Nuevamente la arqueología regional está de enhorabuena. Si hace pocos días hablábamos del increíble hallazgo de una sauna castreña en Monte Ornedo, hoy nos acercamos a la costa para comprobar que las actuaciones arqueológicas llevadas a cabo en las inmediaciones del cerro de "El Cincho" (Yuso, Santillana del Mar) han finalizado con unos resultados como mínimo sorprendentes y esperanzadores: Nos encontramos ante un castro, tal vez un oppidum, de unas 6 hectáreas de superficie que lo convertirían en el mayor hábitat indígena de la cuenca del Besaya y uno de los pocos castros costeros de toda Cantabria.

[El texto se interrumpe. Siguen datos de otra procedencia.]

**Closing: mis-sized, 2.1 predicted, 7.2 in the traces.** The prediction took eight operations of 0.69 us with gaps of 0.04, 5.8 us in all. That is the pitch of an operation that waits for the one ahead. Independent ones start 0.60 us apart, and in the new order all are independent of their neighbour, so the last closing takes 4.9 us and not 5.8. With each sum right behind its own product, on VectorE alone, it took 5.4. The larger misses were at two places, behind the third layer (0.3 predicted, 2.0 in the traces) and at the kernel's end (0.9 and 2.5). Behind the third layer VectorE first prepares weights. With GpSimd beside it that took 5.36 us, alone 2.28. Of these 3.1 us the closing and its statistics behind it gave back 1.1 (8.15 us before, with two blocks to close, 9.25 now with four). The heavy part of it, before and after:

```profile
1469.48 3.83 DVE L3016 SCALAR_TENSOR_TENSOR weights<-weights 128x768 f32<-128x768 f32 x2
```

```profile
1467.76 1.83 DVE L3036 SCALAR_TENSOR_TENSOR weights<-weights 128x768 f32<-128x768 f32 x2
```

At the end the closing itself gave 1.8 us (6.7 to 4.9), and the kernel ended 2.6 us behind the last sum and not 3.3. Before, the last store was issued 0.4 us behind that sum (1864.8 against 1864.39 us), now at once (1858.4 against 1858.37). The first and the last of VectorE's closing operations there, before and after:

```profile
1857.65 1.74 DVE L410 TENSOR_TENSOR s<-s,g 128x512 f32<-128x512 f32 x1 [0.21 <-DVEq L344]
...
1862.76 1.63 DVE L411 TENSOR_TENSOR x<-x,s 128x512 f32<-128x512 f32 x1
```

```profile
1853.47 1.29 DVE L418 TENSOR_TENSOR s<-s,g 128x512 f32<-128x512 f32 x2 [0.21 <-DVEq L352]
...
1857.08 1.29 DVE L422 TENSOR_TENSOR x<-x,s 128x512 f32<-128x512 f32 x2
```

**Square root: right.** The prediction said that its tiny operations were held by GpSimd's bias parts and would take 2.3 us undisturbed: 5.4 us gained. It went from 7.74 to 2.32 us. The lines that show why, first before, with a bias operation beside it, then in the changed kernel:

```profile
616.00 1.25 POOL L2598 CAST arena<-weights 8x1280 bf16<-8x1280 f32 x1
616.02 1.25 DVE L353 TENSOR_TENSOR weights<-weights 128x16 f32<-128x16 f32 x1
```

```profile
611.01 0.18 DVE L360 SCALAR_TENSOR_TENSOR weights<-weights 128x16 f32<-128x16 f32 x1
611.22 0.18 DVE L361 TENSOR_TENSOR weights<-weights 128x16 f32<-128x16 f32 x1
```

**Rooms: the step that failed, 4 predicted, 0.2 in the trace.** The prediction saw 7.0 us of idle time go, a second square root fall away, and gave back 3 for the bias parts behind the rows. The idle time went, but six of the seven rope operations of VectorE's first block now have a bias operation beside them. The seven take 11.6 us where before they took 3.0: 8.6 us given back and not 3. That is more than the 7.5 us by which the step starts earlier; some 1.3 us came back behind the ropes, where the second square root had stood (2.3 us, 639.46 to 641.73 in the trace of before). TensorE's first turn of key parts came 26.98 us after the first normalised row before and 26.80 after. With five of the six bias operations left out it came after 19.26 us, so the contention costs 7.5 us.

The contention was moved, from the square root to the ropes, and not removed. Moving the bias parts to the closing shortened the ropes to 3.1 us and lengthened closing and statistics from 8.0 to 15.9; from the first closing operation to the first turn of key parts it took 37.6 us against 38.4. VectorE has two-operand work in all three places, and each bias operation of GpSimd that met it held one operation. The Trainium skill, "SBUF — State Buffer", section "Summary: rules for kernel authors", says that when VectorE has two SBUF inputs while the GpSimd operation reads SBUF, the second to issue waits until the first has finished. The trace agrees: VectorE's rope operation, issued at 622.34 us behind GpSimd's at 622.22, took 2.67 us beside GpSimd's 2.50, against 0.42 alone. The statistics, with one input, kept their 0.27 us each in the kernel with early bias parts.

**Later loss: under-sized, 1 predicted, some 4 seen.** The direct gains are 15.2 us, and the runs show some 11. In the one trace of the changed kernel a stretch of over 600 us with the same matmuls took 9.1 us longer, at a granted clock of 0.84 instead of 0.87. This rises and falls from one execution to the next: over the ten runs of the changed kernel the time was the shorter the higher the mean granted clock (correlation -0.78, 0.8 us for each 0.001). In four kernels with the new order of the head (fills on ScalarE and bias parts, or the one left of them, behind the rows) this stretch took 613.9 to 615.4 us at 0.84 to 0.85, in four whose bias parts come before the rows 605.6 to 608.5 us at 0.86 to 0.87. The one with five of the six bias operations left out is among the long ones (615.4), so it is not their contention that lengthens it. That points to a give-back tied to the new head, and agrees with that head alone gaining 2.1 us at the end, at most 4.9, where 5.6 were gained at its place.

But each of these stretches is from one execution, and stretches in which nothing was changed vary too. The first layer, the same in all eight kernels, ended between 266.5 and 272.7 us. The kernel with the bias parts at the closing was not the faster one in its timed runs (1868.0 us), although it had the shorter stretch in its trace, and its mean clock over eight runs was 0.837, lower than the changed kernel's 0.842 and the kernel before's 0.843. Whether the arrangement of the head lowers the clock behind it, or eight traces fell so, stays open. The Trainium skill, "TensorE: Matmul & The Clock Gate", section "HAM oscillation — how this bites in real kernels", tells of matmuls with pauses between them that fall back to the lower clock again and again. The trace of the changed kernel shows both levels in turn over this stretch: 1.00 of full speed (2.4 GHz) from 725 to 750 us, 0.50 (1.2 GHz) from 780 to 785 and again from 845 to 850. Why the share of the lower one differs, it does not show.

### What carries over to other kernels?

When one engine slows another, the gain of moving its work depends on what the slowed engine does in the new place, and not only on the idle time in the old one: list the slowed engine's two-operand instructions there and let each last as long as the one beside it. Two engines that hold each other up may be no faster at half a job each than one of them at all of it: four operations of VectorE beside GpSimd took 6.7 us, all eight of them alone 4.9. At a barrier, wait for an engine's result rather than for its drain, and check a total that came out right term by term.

Este importante descubrimiento es fruto del sobresaliente trabajo de los arqueólogos Javier Marcos Martínez y Lino Mantecón Callejo, quienes en la primavera de este mismo año notificaron el hallazgo de un castro protohistórico en uno de los montes costeros próximos a la conocida villa de Santillana del Mar. Inmediatamente fue comunicado a la Consejería de Cultura del Gobierno de Cantabria así como a diferentes arqueólogos especialistas de nuestra región, reafirmando cada uno de ellos la importancia del enclave. Tras la aprobación del permiso de intervención arqueológica y subvención por parte de las administraciones, además de la inestimable ayuda y predisposición de la propietaria de los terrenos Doña Ángela Saéz Gomez y su familia, se iniciaron las labores de investigación que finalmente dieron el fruto esperado.

 

Estructura del Cincho de Yuso

El ya conocido como "Cincho de Yuso" destaca por el gran lomo de aproximadamente 5/6 metros de ancho que rodea la cima del cerro, dándonos este dato a entender la potencia de la muralla que alberga en su interior. Aún en nuestros días, existen puntos en los que alcanza unos 2 metros de alto, conservándose además una segunda línea defensiva que no hace más que refrendar la importancia estratégica del castro. No solo las estructuras del mismo y los materiales encontrados (pendientes de publicación) nos hablan de su relevancia arqueológica, sino que además nos encontramos en un territorio hasta hoy parco en este tipo de asentamientos, circunstancia por la cual gana aún más peso científico. Más aún si nos situamos geográficamente en la zona donde se cree que pudo estar ubicado el desconocido "Portus Blendium" citado por Plinio y tradicionalmente localizado (sin evidencias claras) en las inmediaciones de la ría de San Martín de Suances. Volviendo al castro, llama poderosamente la atención el control visual de kilómetros y kilómetros de costa tanto a Este como Oeste, llevando a vislumbrar el límite con Asturias por uno de sus flancos y más allá de la ciudad de Santander por el otro. Esto, unido al dominio sobre el acceso de los valles del Besaya y del Saja, hacen de este emplazamiento una autentica atalaya natural de incalculable valor estratégico.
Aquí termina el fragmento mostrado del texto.